Мы вошли, Самвел остался, запирая дверь на огромный засов, а нас повели по мощёной камнем дорожке ко дворцу с башенками на крыше и лучниками на них.
Всего дворцов было пять, а на площади, находившейся в центре крепости, около пятисот воинов в монашеском одеянии отрабатывали комбинации блоков и ударов с гортанными криками под командованием плотносбитого Шаолиньского монаха. Это я так решил, потому что эти бойцы были очень похожи на них. Я, не выражая нахлынувших чувств, продолжил свой путь за узкоглазым проводником. В его сопровождении мы вошли в трёхэтажный дворец мимо застывших, как изваяния, четырех стражников с копьями в руках и мечами на поясе у входа. В полном молчании миновали просторный холл и, поднявшись по широкой, покрытой коврами лестнице на последний этаж, подошли к двустворчатым дверям.

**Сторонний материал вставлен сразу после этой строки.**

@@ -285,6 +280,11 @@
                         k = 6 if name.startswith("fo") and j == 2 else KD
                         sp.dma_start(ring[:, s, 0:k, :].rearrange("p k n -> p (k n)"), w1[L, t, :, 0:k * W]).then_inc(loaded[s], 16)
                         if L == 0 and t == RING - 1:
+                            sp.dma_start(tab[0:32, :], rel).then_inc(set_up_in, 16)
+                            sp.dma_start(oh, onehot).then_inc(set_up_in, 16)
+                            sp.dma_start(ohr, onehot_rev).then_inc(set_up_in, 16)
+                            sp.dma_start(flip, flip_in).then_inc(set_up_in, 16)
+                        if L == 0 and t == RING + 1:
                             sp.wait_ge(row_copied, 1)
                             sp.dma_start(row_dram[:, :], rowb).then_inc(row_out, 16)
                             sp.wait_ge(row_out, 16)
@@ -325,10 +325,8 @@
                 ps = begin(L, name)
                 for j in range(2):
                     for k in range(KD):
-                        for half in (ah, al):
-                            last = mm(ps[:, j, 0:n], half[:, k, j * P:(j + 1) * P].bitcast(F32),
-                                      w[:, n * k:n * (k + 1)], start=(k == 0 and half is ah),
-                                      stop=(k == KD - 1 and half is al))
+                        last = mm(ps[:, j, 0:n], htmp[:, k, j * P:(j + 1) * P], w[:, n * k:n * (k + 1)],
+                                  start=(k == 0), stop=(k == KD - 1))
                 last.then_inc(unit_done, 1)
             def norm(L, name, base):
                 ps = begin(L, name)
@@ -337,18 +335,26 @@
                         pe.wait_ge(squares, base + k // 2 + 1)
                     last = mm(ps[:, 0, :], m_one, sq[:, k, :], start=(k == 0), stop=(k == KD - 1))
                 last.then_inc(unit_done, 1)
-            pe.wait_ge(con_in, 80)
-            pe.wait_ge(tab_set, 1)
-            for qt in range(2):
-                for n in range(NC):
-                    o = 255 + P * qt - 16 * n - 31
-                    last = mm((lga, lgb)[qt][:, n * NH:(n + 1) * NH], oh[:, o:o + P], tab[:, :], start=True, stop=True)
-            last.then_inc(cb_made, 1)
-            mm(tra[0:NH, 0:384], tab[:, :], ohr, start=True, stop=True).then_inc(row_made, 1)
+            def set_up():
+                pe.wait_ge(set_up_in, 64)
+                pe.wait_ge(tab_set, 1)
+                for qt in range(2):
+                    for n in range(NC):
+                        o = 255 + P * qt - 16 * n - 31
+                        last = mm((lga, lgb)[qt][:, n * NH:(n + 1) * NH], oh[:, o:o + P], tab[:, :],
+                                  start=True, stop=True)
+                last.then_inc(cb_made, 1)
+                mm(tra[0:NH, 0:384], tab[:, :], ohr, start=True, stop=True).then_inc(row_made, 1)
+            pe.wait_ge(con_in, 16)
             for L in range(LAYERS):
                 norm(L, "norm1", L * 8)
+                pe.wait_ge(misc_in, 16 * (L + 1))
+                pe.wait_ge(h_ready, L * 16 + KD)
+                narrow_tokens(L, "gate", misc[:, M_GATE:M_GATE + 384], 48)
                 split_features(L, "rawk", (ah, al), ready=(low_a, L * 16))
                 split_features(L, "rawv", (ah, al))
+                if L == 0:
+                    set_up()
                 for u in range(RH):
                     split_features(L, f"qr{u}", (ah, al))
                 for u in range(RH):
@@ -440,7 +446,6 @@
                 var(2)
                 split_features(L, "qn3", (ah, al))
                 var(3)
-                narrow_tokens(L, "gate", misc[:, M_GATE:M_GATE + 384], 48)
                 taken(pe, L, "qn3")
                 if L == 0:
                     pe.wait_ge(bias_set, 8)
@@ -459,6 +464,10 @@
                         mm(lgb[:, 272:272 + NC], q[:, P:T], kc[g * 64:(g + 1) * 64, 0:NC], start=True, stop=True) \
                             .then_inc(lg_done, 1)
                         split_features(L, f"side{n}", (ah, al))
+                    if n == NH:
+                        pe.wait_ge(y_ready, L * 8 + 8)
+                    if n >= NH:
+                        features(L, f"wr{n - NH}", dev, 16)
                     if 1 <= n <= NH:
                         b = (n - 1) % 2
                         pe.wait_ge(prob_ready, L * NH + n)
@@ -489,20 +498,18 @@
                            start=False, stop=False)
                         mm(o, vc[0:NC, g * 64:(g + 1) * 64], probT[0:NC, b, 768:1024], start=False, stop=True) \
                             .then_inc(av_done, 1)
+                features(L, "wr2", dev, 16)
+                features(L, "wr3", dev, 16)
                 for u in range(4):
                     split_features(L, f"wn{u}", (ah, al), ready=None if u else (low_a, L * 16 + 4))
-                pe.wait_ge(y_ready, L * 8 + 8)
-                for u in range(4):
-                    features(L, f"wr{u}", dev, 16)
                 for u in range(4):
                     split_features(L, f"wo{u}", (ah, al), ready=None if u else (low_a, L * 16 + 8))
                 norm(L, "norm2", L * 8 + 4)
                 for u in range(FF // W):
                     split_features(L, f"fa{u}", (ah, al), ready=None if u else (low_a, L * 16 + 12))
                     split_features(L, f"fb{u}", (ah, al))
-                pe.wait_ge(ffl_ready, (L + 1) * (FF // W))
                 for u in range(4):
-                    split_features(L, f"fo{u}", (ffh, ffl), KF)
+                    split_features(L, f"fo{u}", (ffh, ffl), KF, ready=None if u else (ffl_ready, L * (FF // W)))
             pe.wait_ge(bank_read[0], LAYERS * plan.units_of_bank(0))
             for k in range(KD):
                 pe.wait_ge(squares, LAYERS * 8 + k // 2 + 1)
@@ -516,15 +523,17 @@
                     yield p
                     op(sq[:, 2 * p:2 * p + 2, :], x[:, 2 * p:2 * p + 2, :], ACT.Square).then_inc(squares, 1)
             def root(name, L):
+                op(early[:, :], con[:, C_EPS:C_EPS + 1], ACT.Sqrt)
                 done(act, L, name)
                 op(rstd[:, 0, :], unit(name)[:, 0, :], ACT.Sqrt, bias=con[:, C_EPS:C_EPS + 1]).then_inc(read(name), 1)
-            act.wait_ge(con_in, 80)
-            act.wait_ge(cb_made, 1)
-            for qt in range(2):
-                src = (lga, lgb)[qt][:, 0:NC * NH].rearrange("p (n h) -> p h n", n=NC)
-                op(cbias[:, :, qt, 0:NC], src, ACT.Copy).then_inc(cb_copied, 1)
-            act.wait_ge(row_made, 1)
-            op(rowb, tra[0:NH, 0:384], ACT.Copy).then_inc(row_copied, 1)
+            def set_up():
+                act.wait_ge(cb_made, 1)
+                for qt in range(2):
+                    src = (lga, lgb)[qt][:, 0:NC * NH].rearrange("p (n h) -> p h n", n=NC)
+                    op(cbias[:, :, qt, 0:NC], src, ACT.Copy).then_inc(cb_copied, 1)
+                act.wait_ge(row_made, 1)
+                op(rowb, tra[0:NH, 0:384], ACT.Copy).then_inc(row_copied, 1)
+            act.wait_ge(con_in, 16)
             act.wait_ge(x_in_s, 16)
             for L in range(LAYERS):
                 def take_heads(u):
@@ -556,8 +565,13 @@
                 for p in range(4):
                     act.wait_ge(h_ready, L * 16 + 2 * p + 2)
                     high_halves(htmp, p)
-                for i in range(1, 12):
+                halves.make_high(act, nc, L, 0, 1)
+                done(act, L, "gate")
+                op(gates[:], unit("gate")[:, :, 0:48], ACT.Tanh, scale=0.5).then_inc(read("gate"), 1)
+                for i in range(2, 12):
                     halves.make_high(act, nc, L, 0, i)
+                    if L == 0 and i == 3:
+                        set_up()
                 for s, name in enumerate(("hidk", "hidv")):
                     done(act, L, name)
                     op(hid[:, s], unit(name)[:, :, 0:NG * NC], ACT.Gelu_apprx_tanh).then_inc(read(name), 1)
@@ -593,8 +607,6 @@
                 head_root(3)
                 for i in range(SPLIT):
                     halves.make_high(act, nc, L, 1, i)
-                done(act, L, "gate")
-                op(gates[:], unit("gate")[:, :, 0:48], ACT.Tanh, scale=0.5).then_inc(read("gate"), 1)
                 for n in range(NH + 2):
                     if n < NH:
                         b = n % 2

— Подождите, пожалуйста, — попросил нас сопровождающий и ужом проскользнул в кабинет.
* * *
Первым Верховный Махатма принял «вольного стрелка». Выйдя из кабинета, Тильм громко сказал:
— Вас ожидает Великий Тхар, — потом повернулся к Силю Вио, — держи нос выше, из тебя выйдет добрый воин, — после чего шепнул мне, — говорите правду, я своё дело сделал, как смог, — и опять громко, обращаясь ко всем, — ну вот и всё, я пошёл к своим. Ни пуха, ни пера вам не потерять.
Я посмотрел на его ладную, спортивную фигурку, удаляющуюся от нас вглубь коридора, гадая, правильно ли я сделал, что не сказал исторически сложившуюся в данных случаях ответку: «Пошёл к чёрту». С новым учеником Тхар разговаривал долго, я даже устал стоять в пустынном коридоре и пожалел, что нет ни стульев, ни других сидений. Наконец двери открылись и монах, встретивший нас у ворот в Шамбалу, вывел Силя, сказав мне:
— Многоуважаемый Тхар ожидает вас, — после чего они ушли вниз по лестнице, а я, мысленно перекрестившись, вошёл в кабинет. В глубоком, кожаном кресле сидел тщедушный старичок с раскосыми глазами в шикарном жёлтом халате, расписанном зелёными драконами.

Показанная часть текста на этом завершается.